Pick out all lines of the entries that include the word "start" and copy them.
☆ ☆ ☆ ☆ ☆ ☆ ☆
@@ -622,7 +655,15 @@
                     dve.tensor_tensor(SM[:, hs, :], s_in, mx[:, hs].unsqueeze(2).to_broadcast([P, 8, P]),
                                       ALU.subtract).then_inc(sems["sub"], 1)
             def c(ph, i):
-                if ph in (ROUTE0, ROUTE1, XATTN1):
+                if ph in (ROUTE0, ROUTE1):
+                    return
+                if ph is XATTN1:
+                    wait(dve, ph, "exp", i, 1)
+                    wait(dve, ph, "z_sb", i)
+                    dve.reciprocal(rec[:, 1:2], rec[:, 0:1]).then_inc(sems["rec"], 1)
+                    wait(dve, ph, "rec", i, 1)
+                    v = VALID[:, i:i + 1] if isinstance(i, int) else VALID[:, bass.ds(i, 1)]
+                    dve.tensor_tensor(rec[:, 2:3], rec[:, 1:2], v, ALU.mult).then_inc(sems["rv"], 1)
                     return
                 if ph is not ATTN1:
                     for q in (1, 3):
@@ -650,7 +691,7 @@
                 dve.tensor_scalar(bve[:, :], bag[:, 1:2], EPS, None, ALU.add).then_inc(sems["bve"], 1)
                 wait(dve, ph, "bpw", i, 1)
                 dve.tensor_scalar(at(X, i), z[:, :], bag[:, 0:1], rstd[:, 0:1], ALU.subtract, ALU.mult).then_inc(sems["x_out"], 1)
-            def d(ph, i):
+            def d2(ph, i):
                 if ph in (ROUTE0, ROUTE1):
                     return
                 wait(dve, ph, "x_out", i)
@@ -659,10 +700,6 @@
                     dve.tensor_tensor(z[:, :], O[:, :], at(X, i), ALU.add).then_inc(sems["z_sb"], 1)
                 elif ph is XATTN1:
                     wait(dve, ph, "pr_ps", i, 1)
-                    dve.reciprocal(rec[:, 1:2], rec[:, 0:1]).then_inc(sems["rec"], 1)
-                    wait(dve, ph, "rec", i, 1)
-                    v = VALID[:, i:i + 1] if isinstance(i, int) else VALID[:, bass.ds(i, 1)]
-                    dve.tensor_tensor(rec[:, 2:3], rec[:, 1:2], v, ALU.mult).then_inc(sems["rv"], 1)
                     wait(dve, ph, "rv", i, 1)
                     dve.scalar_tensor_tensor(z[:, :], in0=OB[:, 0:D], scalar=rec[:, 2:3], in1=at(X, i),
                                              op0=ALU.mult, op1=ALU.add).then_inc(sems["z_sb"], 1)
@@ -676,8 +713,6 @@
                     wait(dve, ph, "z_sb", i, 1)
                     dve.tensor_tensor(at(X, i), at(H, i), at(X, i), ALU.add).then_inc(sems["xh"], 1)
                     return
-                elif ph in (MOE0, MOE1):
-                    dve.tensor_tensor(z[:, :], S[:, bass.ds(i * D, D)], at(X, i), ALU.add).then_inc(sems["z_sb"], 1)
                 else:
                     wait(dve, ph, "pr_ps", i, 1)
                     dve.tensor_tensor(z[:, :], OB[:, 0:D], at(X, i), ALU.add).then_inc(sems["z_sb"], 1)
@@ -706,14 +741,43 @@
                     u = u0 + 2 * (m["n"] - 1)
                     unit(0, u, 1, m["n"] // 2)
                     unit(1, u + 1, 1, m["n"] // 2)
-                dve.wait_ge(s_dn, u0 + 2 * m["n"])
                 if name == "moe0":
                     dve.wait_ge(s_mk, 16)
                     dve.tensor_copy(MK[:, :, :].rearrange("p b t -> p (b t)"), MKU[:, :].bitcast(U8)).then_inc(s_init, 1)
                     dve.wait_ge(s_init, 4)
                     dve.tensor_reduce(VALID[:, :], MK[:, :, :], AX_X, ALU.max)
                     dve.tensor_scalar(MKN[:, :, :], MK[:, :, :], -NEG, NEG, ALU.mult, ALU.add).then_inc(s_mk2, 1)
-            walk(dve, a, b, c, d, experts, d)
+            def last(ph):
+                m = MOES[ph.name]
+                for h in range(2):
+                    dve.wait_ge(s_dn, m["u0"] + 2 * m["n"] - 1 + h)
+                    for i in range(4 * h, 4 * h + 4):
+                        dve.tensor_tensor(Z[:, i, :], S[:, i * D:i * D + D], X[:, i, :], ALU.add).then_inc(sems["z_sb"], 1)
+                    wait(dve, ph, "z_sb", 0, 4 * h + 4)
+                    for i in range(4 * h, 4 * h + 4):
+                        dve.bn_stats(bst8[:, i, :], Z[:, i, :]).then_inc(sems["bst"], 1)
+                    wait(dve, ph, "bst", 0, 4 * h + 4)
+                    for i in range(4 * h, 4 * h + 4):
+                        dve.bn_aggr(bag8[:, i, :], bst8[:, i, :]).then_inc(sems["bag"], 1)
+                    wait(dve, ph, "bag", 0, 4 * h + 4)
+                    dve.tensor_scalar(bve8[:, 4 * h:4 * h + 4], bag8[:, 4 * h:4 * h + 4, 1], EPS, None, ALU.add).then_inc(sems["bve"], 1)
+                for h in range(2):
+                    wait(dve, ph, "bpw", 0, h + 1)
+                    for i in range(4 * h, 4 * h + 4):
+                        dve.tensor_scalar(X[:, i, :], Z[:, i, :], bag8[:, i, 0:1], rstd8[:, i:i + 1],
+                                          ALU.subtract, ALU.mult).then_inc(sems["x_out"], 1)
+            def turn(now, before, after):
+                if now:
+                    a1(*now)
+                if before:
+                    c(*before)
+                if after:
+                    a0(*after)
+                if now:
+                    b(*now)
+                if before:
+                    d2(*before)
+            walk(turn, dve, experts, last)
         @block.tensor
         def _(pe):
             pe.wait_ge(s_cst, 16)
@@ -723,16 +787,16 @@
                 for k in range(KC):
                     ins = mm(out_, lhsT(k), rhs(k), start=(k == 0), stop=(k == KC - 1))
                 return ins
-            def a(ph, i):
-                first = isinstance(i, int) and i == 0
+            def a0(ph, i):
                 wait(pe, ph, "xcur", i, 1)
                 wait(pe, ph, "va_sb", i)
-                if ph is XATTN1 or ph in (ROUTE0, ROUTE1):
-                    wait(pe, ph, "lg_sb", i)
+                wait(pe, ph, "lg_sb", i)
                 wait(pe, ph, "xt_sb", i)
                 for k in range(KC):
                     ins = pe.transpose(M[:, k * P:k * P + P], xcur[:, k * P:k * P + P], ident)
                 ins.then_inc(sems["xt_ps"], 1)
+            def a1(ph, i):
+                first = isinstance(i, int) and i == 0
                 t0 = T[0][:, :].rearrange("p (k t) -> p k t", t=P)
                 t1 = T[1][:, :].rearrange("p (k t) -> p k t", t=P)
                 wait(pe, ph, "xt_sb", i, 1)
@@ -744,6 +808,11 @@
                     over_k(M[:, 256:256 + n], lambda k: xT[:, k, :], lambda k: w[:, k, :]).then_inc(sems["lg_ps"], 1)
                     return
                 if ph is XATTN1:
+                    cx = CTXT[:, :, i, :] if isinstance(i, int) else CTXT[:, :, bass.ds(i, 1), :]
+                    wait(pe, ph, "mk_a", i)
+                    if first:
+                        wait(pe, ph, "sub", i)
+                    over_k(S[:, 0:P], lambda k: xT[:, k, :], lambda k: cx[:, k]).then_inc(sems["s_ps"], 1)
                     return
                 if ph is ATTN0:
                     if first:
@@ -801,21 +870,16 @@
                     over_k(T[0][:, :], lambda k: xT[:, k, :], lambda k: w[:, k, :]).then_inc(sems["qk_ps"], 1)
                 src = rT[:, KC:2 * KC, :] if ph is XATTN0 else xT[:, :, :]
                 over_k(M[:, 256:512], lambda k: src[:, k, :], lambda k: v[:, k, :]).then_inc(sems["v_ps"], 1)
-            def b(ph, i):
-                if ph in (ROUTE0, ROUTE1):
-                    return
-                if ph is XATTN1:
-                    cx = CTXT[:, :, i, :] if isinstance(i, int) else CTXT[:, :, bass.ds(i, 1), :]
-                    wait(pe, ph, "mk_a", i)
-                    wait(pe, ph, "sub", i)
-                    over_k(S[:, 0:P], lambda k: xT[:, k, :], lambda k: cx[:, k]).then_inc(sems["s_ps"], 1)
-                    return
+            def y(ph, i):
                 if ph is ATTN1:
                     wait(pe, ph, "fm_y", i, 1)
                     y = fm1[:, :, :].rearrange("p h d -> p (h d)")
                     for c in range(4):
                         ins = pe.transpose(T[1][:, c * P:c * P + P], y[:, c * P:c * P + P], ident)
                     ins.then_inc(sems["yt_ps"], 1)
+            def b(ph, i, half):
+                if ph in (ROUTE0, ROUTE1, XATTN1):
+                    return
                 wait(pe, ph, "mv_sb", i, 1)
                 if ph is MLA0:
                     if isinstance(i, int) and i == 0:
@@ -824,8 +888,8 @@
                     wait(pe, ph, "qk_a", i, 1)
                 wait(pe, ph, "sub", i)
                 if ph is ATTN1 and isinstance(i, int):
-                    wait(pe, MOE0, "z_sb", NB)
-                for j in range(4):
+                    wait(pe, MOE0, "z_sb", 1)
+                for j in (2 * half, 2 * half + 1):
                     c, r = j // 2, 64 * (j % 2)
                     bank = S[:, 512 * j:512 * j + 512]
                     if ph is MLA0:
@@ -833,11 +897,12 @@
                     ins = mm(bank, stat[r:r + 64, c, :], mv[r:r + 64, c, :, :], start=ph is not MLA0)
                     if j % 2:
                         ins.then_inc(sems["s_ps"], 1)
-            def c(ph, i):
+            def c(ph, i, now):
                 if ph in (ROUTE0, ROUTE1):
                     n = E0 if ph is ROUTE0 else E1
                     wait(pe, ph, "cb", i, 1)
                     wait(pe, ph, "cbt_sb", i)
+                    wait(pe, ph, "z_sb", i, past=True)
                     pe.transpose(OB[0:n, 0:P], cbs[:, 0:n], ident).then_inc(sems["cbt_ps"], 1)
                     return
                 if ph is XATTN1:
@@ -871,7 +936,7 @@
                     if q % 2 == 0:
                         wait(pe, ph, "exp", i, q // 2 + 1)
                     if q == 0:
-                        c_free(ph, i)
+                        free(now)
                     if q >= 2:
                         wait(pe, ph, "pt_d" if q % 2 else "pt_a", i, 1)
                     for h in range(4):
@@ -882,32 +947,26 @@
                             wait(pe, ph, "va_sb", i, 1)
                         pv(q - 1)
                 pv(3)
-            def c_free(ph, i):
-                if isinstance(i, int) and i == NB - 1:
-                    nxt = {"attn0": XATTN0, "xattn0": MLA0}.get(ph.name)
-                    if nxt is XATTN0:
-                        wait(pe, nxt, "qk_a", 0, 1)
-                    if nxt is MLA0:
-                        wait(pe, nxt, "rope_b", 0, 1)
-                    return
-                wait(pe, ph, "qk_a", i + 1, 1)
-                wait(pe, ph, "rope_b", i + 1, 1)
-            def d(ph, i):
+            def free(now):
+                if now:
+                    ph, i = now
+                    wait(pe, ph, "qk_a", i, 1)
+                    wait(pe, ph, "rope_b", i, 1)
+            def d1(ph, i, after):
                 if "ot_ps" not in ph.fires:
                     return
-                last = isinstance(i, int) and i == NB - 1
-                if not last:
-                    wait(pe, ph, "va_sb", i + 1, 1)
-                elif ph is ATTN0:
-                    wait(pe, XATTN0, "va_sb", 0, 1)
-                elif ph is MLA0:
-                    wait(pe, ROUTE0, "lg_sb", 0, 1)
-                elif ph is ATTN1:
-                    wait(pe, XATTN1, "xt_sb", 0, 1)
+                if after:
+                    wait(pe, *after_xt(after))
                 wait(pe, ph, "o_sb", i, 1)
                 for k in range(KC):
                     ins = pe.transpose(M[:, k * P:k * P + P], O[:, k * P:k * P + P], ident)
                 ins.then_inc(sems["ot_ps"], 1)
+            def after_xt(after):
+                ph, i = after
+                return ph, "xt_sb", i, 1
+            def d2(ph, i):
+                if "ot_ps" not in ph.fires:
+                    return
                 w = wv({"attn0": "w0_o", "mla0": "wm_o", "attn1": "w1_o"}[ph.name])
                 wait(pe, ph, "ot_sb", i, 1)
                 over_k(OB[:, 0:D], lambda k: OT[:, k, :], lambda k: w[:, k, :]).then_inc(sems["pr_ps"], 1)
☆ ☆ ☆ ☆ ☆ ☆ ☆
● **Result**
                     ins = mm(out_, lhsT(k), rhs(k), start=(k == 0), stop=(k == KC - 1))
                     ins = mm(bank, stat[r:r + 64, c, :], mv[r:r + 64, c, :, :], start=ph is not MLA0)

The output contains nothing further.